The experiments presented here give some insight into the mechanism of initiation codon selection in eIF4G mRNA. First, mutational analysis indicates that the AUG at nt 369 is the initiation codon (Fig. 4). The fact that multiple eIF4G bands are observed on SDS-polyacrylamide gel electrophoresis (30) has given rise to speculation that eIF4G is initiated at several different translation initiation sites, but this is now less likely. Second, the data in Fig. 5 suggest that the 40 S ribosomal subunit lands between nt 298 and 319. The upstream limit is based on the finding that an out-of-frame AUG at nt 298 had no effect on luciferase expression. The dramatic decrease in luciferase expression caused by introduction of out-of-frame AUGs at nt 319 and 340 suggests that the downstream limit is at nt 319. This also suggests that ribosomal subunit scanning is involved, because initiation codons can be recognized by 40 S subunits regardless of whether they are located at nt 319, 340, or 369. Further support for the scanning model comes from experimental results that are not consistent with a landing model. In the landing model, used by encephalomyocarditis virus, the spacing between the PPT and the initiator AUG is critical for expression (2). Yet in the case of the eIF4G IRES, similar expression is observed when the spacing is 12 nt (Fig. 6, C/4G+B322-363/LA), 35 nt (Fig. 2, C/4G 322-357/L), 55 nt (Fig. 4, C/4G+/L), 62 nt (Fig. 4, C/4G+A/L), and 70 nt (Fig. 2, C/4G/L). With respect to models of initiation codon selection, the eIF4G IRES is more similar to entero- and rhinovirus IRESs (53-55) than cardiovirus IRESs (49) because scanning seems to occur and because a 20-25 nt spacer is not needed. The failure of out-of-frame AUGs downstream of the PPT to completely eliminate luciferase expression suggests leaky scanning.

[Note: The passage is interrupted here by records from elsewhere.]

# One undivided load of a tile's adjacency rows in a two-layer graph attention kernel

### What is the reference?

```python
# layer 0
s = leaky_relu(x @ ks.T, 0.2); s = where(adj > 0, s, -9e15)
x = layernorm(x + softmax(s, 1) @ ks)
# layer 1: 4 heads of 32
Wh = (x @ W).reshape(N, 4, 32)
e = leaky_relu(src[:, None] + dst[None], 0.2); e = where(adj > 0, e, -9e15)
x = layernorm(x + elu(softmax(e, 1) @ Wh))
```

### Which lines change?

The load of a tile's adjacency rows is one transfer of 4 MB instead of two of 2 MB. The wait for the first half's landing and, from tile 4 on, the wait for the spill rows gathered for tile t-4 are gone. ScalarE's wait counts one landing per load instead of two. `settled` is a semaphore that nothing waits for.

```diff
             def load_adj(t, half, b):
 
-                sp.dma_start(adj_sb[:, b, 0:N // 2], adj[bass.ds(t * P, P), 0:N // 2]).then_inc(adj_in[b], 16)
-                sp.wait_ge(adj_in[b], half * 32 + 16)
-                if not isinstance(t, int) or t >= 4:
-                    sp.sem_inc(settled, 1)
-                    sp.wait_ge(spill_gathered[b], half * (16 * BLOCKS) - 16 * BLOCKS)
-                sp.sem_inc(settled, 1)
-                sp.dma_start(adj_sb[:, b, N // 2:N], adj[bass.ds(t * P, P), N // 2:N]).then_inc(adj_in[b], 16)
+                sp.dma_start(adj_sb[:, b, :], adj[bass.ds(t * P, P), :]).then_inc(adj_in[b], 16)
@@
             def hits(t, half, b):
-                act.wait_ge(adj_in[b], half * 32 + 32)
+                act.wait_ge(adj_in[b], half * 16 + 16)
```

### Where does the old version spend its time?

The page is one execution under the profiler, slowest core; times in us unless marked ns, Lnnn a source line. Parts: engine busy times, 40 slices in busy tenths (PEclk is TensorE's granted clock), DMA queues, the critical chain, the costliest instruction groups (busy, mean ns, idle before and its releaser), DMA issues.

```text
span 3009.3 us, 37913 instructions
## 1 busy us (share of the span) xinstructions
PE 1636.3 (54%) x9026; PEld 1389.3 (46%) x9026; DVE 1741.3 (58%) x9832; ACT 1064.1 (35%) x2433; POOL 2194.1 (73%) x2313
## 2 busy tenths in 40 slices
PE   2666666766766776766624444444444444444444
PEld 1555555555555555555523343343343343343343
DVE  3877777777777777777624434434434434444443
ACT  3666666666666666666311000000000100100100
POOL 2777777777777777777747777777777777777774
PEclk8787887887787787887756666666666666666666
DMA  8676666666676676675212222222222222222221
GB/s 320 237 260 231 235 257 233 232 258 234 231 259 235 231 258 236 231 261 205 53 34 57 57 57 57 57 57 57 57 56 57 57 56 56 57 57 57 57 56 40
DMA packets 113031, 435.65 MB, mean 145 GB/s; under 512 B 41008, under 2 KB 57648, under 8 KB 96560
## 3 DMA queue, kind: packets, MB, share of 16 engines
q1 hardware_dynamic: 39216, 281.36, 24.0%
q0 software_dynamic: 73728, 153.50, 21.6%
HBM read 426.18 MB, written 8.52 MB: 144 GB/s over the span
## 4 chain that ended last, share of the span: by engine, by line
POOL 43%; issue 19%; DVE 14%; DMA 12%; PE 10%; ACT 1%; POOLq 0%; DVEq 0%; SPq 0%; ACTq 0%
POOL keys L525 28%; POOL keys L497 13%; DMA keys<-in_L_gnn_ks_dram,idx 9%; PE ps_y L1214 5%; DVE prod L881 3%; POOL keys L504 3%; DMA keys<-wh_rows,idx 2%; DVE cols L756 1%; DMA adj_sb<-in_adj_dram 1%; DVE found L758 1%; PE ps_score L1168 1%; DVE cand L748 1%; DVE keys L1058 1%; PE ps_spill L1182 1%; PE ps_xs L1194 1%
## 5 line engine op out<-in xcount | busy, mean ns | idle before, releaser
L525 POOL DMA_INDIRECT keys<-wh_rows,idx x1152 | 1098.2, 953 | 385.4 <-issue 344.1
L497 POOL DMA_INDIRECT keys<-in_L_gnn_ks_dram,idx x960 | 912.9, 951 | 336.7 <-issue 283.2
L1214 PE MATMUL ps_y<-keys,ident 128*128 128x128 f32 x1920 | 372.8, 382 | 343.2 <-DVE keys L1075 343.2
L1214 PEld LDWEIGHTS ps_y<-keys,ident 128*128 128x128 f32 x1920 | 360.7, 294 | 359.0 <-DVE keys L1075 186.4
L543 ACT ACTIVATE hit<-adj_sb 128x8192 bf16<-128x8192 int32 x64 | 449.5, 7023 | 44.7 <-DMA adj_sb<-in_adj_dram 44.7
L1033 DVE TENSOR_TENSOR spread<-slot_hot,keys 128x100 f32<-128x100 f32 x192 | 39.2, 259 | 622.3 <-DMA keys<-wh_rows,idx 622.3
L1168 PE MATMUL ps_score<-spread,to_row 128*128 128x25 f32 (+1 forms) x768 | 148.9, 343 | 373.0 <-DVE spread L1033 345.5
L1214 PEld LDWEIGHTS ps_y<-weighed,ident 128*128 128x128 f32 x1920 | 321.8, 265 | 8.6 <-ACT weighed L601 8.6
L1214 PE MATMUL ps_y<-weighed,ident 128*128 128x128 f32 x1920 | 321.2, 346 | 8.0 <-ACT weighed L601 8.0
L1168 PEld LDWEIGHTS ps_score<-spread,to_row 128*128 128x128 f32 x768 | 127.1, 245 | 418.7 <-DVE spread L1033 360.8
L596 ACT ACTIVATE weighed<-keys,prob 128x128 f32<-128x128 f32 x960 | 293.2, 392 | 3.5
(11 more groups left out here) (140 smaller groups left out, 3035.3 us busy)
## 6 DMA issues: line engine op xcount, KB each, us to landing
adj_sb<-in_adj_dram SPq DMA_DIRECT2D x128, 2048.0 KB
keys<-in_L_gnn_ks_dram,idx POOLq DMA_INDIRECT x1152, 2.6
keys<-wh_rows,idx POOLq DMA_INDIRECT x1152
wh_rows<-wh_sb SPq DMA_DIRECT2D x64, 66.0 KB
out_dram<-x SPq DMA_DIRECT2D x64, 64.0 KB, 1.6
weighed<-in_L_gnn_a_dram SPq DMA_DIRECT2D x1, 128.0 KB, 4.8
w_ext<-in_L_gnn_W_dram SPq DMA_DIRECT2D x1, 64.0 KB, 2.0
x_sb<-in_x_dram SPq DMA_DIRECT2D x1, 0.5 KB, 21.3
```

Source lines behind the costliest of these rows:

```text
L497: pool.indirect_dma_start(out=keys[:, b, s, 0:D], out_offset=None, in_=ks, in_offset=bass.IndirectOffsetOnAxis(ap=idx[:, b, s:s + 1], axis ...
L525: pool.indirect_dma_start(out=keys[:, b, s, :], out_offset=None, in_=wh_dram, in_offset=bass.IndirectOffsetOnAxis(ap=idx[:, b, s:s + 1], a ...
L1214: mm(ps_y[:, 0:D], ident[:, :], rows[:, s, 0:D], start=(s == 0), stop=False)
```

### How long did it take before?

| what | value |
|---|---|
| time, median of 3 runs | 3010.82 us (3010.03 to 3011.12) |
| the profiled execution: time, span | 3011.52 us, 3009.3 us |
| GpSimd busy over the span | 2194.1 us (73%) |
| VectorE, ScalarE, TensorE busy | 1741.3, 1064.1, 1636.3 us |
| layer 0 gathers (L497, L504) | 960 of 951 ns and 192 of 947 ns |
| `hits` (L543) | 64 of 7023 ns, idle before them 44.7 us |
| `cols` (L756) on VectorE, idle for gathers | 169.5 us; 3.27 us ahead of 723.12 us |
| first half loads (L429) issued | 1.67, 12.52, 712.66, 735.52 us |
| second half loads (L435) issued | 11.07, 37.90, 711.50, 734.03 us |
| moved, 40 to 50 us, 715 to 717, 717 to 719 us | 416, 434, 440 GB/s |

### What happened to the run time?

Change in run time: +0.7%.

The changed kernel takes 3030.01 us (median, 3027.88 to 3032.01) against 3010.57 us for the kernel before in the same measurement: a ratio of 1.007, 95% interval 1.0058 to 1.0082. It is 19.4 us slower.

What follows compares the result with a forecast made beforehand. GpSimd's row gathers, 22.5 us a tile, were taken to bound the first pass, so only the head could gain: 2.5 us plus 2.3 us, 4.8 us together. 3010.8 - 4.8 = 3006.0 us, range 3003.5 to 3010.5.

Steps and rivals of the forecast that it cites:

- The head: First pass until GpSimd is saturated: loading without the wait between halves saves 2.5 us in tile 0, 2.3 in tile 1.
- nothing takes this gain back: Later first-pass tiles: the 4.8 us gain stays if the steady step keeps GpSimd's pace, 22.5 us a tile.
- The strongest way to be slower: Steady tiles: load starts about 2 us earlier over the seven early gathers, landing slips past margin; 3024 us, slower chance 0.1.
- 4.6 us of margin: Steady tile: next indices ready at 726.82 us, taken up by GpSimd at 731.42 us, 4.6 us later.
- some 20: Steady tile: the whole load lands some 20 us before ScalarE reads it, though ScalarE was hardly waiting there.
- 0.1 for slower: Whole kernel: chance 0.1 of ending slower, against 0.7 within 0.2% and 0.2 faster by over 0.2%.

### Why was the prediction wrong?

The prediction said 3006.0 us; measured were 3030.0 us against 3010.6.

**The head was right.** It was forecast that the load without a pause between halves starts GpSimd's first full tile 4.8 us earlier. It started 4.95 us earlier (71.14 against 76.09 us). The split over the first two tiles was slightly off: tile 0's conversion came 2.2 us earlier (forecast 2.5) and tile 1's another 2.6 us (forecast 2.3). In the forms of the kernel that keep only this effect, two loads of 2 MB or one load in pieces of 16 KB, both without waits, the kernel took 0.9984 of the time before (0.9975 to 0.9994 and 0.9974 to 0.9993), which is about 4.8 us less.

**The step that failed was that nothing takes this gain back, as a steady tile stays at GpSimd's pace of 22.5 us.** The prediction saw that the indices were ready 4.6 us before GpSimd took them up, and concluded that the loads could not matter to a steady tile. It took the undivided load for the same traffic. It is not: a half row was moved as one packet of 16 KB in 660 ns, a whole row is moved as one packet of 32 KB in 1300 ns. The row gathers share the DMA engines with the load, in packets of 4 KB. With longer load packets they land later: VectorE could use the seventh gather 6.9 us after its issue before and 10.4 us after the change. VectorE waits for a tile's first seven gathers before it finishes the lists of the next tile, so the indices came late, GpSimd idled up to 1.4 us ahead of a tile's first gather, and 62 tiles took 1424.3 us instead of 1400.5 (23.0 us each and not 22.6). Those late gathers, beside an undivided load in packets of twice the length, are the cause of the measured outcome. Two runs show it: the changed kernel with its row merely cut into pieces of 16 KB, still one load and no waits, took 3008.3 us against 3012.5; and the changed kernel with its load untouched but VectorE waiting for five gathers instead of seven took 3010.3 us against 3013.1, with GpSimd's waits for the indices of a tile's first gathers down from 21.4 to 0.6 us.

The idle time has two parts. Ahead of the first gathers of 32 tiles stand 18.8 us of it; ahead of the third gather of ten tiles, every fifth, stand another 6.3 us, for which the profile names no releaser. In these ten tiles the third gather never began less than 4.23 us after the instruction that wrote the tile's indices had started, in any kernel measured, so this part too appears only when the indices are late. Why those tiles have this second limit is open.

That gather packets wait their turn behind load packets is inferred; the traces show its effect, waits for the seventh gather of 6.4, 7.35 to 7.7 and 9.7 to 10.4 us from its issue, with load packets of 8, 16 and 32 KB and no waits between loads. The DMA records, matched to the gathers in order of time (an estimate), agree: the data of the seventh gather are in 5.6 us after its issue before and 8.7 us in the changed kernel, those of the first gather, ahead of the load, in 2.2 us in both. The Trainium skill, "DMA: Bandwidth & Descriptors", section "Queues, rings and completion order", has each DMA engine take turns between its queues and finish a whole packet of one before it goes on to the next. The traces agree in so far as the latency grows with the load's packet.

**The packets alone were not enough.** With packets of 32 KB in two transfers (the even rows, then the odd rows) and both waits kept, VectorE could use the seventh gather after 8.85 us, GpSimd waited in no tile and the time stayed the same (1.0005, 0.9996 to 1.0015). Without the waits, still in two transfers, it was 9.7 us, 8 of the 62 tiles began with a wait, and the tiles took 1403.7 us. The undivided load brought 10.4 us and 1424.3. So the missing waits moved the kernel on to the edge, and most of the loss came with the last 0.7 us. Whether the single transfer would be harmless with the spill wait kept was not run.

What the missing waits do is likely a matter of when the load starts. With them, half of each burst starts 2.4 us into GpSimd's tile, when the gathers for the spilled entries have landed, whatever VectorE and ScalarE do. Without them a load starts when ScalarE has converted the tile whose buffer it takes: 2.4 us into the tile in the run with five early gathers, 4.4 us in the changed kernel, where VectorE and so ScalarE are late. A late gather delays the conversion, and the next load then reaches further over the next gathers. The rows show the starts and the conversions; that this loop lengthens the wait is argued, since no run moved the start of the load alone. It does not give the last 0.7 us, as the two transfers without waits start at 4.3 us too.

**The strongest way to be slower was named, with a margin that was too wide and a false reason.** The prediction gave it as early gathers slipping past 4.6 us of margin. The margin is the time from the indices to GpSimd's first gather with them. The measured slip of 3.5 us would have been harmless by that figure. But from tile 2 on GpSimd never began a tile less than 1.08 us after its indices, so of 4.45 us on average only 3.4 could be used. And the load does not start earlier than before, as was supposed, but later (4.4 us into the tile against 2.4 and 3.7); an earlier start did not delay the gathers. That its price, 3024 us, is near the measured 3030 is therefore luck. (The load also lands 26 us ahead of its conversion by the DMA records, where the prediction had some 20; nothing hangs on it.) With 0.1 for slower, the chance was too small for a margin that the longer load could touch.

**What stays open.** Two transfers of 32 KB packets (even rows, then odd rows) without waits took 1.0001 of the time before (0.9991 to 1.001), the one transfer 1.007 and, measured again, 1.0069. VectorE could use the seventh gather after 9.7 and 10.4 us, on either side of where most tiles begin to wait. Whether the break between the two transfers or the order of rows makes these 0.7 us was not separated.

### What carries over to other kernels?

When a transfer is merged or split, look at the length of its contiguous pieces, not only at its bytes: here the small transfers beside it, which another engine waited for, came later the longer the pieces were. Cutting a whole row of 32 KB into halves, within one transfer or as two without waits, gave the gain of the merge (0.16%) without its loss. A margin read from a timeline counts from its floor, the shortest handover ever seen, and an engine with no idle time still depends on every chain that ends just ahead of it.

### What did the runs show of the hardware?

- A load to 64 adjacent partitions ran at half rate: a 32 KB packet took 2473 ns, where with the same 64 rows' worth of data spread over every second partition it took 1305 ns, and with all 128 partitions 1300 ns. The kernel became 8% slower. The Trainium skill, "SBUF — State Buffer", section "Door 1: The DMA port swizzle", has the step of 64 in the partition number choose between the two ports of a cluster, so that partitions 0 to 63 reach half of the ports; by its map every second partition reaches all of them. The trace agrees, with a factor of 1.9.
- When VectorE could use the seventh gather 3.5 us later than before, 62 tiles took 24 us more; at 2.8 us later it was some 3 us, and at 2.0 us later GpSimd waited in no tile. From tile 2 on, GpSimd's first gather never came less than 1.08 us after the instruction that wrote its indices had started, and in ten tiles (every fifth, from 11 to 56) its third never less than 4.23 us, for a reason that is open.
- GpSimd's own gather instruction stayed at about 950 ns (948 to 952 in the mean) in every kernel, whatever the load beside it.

Despite these similarities of the eIF4G IRES to those of picornaviruses, it must be recognized that the cellular IRESs may operate in a fundamentally different manner than picornaviral IRESs. This is because cellular IRES-containing mRNAs contain two regulatory elements, the cap and poly(A) tail, that are not present in picornaviral RNAs. These elements have strong, positive roles on translation initiation (56, 57). It is conceivable that one or both of these elements play a role in translation of cellular IRES-containing mRNAs. The cap, for instance, may be a factor in the autoregulation of eIF4G protein levels. In such a scenario, if the cellular capacity to carry out cap-dependent translation were high, the cap of eIF4G mRNA would compete with the IRES for binding of the 40 S ribosomal subunit, but this would not lead to eIF4G synthesis. If the capacity to carry out cap-dependent initiation were low due to low eIF4G levels, the cap would not compete with the IRES for 40 S subunit binding and eIF4G mRNA would be translated. A similar scenario could be envisioned concerning poly(A)-mediated translation initiation.